What is expected ::
Show each line of the records below where the word "rearrange" occurs.

───── Listed records ─────

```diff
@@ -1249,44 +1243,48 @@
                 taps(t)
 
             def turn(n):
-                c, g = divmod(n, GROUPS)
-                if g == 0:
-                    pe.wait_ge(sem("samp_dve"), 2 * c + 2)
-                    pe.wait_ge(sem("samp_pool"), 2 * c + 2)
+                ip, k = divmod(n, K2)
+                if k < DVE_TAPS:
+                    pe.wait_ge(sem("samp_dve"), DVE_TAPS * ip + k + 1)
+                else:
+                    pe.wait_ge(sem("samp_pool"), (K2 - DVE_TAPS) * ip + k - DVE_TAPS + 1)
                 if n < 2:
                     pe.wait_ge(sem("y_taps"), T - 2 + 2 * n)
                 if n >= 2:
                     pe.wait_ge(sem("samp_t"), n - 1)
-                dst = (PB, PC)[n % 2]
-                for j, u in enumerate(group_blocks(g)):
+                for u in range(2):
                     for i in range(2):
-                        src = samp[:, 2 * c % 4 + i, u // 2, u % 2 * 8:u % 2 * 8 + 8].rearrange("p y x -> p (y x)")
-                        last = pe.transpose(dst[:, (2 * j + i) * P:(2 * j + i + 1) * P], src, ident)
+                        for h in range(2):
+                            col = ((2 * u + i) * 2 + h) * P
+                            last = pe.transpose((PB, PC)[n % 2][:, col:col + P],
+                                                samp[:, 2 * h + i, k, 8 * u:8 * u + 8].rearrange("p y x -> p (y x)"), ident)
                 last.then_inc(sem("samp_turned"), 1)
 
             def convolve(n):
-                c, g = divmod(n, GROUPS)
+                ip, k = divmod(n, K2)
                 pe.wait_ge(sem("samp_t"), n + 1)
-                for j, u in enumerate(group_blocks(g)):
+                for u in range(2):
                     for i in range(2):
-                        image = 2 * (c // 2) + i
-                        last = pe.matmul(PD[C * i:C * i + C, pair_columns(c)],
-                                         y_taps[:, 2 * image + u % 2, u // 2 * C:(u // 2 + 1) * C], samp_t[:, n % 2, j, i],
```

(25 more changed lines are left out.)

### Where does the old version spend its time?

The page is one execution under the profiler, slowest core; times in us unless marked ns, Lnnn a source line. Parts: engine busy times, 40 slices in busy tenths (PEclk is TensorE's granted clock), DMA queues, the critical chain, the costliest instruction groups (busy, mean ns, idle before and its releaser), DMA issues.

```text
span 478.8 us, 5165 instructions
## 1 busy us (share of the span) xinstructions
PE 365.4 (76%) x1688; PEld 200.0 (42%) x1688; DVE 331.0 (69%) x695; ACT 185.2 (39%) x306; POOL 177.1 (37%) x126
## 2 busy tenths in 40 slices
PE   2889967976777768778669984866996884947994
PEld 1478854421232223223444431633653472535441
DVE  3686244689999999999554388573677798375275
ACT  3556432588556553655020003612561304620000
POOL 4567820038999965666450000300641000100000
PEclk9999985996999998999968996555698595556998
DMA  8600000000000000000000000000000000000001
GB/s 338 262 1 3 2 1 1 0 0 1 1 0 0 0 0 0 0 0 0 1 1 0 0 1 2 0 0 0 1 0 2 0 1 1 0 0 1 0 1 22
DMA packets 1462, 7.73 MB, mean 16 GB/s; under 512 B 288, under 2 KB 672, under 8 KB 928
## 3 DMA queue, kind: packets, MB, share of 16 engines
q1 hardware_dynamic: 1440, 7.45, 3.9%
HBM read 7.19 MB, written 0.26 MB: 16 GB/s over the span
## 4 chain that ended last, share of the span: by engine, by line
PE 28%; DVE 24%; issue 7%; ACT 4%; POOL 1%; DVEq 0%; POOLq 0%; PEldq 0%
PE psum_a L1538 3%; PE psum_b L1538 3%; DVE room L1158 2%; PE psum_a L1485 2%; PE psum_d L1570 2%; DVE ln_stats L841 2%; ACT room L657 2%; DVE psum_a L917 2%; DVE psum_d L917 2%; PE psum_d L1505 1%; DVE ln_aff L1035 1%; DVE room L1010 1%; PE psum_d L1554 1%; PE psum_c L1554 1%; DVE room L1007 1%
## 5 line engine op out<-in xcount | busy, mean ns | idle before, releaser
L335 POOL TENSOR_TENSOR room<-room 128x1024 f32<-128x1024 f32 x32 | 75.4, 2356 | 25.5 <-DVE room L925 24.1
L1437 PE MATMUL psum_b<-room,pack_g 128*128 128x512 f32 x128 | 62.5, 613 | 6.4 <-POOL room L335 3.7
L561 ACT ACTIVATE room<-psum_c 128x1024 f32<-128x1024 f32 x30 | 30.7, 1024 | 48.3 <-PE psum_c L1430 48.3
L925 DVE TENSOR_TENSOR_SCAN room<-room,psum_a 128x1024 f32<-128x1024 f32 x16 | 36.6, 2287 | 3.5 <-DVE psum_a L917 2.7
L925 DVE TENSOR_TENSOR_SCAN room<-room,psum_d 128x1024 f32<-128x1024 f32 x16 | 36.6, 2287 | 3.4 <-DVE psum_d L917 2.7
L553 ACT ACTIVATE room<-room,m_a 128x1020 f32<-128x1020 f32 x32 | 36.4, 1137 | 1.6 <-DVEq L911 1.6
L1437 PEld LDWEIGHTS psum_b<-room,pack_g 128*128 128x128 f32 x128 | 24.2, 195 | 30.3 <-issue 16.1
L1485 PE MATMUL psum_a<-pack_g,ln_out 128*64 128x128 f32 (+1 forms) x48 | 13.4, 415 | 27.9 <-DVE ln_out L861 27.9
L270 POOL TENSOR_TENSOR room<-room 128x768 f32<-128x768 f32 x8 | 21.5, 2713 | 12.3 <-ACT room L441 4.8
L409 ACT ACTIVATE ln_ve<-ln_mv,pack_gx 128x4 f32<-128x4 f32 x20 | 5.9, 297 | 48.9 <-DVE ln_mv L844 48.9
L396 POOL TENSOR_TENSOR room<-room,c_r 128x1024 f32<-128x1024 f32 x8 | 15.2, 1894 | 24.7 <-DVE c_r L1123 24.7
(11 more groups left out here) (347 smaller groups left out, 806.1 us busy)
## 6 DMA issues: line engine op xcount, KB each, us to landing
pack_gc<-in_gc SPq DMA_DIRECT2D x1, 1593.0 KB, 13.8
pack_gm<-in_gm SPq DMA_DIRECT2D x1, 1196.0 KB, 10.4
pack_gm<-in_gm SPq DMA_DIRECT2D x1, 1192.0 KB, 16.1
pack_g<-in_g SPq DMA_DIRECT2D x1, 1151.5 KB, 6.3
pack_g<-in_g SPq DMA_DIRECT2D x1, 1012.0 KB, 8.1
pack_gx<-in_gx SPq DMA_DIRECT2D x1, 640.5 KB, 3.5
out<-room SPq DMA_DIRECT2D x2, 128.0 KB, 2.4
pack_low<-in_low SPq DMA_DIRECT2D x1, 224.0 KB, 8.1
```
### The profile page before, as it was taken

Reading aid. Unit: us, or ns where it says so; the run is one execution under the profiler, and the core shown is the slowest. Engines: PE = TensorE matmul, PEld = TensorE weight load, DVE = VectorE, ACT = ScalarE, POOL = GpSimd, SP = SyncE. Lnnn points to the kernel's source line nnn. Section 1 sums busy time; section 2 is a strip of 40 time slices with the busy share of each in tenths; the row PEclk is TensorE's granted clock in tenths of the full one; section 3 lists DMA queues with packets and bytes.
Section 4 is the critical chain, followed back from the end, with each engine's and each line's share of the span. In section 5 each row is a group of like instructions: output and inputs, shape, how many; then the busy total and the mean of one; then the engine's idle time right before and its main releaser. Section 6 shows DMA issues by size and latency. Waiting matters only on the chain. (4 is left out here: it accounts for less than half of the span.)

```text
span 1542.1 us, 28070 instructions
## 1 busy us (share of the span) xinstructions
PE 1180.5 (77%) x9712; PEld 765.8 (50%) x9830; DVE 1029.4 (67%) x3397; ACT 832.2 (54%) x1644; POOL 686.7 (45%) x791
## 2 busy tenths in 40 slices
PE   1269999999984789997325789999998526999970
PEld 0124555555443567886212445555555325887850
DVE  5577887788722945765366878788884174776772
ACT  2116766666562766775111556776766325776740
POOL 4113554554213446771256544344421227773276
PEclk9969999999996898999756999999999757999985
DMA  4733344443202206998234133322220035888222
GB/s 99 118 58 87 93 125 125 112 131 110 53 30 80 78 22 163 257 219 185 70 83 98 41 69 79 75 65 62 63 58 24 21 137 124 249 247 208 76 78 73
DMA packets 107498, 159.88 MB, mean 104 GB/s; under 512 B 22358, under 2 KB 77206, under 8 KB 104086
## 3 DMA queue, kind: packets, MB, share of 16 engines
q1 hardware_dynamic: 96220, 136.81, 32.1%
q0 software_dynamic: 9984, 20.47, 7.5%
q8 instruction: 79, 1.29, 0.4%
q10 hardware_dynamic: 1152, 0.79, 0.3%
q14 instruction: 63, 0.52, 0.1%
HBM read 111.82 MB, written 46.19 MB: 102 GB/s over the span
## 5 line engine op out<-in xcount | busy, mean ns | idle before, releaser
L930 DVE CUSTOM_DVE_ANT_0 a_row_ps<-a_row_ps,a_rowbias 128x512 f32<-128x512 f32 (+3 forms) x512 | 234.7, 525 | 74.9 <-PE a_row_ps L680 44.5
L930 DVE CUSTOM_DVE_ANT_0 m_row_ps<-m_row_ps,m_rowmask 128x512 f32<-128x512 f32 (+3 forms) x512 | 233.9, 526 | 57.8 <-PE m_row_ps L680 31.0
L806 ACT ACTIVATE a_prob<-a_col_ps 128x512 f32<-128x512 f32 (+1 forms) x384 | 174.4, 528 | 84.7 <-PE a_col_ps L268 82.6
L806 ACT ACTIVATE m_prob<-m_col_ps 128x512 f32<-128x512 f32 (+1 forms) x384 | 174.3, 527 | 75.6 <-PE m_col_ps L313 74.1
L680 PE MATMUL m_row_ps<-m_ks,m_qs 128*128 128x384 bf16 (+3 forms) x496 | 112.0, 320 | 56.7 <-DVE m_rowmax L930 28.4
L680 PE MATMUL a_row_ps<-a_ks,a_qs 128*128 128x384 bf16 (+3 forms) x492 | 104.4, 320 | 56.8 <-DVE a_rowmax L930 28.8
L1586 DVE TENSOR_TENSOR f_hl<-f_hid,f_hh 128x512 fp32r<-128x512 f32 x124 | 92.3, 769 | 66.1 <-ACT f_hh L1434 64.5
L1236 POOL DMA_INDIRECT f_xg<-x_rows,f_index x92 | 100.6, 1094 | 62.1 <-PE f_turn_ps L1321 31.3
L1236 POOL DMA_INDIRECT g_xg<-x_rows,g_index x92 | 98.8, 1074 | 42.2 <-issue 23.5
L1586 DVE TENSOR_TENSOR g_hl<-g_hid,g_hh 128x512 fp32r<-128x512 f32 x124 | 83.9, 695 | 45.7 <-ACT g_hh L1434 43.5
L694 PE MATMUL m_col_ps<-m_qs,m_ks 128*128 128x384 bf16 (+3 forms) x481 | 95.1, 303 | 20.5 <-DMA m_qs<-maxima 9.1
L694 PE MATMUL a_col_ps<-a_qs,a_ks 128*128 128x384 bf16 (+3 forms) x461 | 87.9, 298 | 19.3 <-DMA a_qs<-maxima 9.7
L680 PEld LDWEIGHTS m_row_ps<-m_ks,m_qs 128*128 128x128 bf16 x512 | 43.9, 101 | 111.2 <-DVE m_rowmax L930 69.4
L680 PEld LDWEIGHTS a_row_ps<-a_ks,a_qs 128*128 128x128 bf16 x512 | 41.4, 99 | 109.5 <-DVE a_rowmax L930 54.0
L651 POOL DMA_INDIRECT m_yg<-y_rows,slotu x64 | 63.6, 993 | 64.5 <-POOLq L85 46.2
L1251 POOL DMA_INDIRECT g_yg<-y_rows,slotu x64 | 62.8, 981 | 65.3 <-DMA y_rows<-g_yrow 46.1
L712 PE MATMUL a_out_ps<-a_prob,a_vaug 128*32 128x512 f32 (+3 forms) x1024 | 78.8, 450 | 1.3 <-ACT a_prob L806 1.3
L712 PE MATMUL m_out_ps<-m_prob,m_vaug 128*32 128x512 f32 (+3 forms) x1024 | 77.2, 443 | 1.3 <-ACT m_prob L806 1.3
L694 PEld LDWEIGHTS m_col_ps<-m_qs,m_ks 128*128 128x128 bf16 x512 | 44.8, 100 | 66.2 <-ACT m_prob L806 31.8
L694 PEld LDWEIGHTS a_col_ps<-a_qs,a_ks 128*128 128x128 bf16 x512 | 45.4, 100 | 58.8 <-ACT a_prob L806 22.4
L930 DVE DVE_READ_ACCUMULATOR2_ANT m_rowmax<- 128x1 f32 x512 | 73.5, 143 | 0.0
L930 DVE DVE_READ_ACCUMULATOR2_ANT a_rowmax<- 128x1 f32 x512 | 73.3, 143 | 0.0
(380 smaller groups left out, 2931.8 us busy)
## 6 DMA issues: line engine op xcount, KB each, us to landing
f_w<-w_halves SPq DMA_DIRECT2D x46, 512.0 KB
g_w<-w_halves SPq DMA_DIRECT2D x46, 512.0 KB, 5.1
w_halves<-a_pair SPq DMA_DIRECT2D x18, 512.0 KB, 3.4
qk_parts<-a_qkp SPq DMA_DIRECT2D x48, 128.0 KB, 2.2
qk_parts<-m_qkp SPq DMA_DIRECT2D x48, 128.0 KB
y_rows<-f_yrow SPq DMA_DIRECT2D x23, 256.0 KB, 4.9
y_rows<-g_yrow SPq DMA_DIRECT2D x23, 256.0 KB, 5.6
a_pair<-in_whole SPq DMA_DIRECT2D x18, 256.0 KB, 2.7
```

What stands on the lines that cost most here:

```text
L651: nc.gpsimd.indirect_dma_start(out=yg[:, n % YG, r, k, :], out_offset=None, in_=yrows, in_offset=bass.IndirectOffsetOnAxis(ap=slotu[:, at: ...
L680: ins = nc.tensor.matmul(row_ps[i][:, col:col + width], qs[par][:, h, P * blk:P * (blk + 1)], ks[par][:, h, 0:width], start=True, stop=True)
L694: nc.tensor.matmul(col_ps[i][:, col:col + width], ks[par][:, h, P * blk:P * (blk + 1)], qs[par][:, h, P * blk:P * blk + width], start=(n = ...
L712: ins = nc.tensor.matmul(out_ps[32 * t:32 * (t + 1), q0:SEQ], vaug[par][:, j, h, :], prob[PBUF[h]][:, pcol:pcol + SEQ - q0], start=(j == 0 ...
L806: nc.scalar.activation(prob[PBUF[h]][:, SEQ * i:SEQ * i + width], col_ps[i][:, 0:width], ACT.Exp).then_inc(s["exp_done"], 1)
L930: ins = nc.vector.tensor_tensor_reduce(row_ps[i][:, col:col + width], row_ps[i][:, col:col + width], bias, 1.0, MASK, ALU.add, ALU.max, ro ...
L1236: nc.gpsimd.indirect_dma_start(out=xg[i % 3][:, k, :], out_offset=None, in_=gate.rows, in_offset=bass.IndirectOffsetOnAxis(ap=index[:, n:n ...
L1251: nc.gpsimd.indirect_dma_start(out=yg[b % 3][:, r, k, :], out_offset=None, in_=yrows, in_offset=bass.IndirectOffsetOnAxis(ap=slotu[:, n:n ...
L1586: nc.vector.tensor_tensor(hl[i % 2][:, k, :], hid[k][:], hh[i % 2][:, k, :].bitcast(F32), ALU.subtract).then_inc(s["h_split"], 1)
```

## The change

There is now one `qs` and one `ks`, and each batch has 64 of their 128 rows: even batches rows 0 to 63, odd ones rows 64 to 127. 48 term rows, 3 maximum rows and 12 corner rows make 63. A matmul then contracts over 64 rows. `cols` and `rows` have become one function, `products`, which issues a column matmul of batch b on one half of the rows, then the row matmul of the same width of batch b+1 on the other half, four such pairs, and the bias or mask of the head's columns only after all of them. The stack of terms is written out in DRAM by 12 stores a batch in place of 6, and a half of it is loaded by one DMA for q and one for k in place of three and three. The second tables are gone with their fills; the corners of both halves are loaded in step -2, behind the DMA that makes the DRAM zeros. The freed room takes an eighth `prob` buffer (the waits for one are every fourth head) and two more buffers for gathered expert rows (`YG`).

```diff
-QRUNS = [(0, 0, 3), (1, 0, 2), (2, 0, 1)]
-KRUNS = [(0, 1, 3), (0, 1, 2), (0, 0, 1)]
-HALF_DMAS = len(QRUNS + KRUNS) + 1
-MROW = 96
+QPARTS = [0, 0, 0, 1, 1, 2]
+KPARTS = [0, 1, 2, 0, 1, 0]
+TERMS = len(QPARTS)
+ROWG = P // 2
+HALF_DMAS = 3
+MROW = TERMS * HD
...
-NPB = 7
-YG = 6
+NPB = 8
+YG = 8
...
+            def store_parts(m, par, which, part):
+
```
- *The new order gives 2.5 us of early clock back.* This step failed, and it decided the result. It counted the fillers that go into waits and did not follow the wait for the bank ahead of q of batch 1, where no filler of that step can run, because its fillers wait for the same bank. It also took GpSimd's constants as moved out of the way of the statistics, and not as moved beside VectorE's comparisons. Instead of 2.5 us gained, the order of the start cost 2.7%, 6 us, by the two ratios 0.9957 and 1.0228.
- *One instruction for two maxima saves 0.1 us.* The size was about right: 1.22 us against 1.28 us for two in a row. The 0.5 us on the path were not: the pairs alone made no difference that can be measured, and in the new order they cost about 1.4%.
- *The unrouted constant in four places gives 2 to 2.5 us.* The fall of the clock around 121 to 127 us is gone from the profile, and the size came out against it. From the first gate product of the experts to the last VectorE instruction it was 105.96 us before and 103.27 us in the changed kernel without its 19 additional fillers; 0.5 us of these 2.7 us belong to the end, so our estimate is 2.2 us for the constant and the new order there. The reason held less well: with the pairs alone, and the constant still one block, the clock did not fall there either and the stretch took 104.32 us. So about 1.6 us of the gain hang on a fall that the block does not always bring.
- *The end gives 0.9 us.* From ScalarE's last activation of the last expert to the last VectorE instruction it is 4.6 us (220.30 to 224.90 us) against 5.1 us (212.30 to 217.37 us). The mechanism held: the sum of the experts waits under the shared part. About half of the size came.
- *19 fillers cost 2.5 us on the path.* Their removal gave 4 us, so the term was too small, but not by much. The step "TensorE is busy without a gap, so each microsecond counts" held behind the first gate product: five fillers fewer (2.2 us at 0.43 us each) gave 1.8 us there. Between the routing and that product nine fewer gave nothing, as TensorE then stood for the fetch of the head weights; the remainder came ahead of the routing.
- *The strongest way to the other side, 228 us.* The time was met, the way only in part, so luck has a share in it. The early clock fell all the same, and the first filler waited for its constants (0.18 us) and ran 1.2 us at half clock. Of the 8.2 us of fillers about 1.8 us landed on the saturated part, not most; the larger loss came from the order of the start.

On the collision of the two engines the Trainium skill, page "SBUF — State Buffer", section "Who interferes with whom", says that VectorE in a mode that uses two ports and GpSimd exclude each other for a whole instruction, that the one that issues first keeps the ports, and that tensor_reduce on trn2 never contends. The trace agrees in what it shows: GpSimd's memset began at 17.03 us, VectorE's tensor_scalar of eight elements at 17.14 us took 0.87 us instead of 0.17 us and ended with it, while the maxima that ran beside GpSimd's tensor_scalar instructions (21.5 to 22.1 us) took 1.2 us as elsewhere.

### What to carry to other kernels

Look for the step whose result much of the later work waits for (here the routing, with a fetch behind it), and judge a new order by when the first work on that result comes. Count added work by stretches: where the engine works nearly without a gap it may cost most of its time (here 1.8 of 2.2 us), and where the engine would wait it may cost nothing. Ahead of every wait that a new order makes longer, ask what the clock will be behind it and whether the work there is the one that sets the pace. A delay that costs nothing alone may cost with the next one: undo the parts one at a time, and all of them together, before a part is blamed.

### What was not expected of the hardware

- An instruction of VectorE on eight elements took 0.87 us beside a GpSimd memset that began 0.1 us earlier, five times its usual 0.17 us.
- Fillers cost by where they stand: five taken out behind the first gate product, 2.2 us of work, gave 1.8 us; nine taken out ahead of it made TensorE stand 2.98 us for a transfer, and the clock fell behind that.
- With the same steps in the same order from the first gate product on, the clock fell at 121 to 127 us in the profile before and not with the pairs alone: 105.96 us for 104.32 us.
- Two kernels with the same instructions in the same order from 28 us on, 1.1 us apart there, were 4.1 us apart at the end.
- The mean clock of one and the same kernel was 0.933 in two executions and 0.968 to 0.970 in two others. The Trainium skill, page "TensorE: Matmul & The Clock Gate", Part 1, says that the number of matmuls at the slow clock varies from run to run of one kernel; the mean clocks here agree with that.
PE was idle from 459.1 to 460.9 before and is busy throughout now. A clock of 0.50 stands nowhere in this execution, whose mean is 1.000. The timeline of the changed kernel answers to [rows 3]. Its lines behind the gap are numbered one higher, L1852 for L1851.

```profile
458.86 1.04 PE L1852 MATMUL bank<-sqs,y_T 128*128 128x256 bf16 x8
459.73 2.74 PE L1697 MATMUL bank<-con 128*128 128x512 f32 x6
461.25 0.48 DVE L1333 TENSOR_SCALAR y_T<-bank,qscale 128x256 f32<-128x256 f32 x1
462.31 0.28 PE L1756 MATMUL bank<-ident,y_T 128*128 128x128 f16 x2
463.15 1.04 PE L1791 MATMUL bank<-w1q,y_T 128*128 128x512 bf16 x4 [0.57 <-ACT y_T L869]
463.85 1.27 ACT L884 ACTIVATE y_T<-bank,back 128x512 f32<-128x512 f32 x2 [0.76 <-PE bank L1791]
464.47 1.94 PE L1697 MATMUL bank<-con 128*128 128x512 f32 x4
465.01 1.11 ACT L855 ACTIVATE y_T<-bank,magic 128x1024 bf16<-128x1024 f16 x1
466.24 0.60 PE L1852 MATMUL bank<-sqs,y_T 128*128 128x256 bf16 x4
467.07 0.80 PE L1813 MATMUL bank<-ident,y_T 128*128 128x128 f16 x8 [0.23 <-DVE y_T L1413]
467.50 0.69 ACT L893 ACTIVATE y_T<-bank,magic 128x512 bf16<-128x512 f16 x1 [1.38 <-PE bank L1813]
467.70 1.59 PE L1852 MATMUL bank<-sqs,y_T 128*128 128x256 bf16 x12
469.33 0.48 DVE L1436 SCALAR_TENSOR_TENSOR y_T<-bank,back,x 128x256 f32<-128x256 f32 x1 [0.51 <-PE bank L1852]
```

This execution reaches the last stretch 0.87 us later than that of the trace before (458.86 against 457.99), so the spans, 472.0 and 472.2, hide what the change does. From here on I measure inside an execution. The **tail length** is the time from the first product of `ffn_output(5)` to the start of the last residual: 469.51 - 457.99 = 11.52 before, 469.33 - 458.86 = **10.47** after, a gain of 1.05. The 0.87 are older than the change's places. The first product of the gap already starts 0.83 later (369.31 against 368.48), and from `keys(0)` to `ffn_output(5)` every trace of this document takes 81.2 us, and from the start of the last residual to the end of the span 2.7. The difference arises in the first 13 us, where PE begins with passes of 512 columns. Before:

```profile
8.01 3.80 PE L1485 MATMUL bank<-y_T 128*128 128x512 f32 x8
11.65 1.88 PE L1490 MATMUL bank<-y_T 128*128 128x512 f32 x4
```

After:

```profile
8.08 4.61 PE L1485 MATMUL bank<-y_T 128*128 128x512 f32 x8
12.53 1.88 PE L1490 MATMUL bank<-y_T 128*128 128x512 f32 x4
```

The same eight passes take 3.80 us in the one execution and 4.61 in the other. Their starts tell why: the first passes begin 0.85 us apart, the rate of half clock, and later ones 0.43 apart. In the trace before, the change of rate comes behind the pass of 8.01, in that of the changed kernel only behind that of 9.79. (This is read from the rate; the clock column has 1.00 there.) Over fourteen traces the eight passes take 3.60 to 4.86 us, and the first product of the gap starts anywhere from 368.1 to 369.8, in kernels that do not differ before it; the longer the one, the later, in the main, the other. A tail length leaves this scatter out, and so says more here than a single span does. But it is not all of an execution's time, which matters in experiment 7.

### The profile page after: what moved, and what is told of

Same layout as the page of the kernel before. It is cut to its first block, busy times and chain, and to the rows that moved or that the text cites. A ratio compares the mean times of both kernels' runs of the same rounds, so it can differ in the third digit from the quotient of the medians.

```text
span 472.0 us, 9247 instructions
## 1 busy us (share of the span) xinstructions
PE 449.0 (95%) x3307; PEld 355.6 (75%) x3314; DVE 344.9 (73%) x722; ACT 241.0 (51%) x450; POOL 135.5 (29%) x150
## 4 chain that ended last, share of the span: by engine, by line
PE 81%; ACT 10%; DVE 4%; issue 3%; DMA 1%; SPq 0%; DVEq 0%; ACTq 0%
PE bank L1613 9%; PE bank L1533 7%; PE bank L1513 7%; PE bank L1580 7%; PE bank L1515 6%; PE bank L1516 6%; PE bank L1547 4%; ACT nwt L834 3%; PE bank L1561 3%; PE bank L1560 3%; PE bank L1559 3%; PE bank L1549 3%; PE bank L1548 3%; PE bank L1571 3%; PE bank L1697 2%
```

─────

Answer ::
-                        src = samp[:, 2 * c % 4 + i, u // 2, u % 2 * 8:u % 2 * 8 + 8].rearrange("p y x -> p (y x)")
+                                                samp[:, 2 * h + i, k, 8 * u:8 * u + 8].rearrange("p y x -> p (y x)"), ident)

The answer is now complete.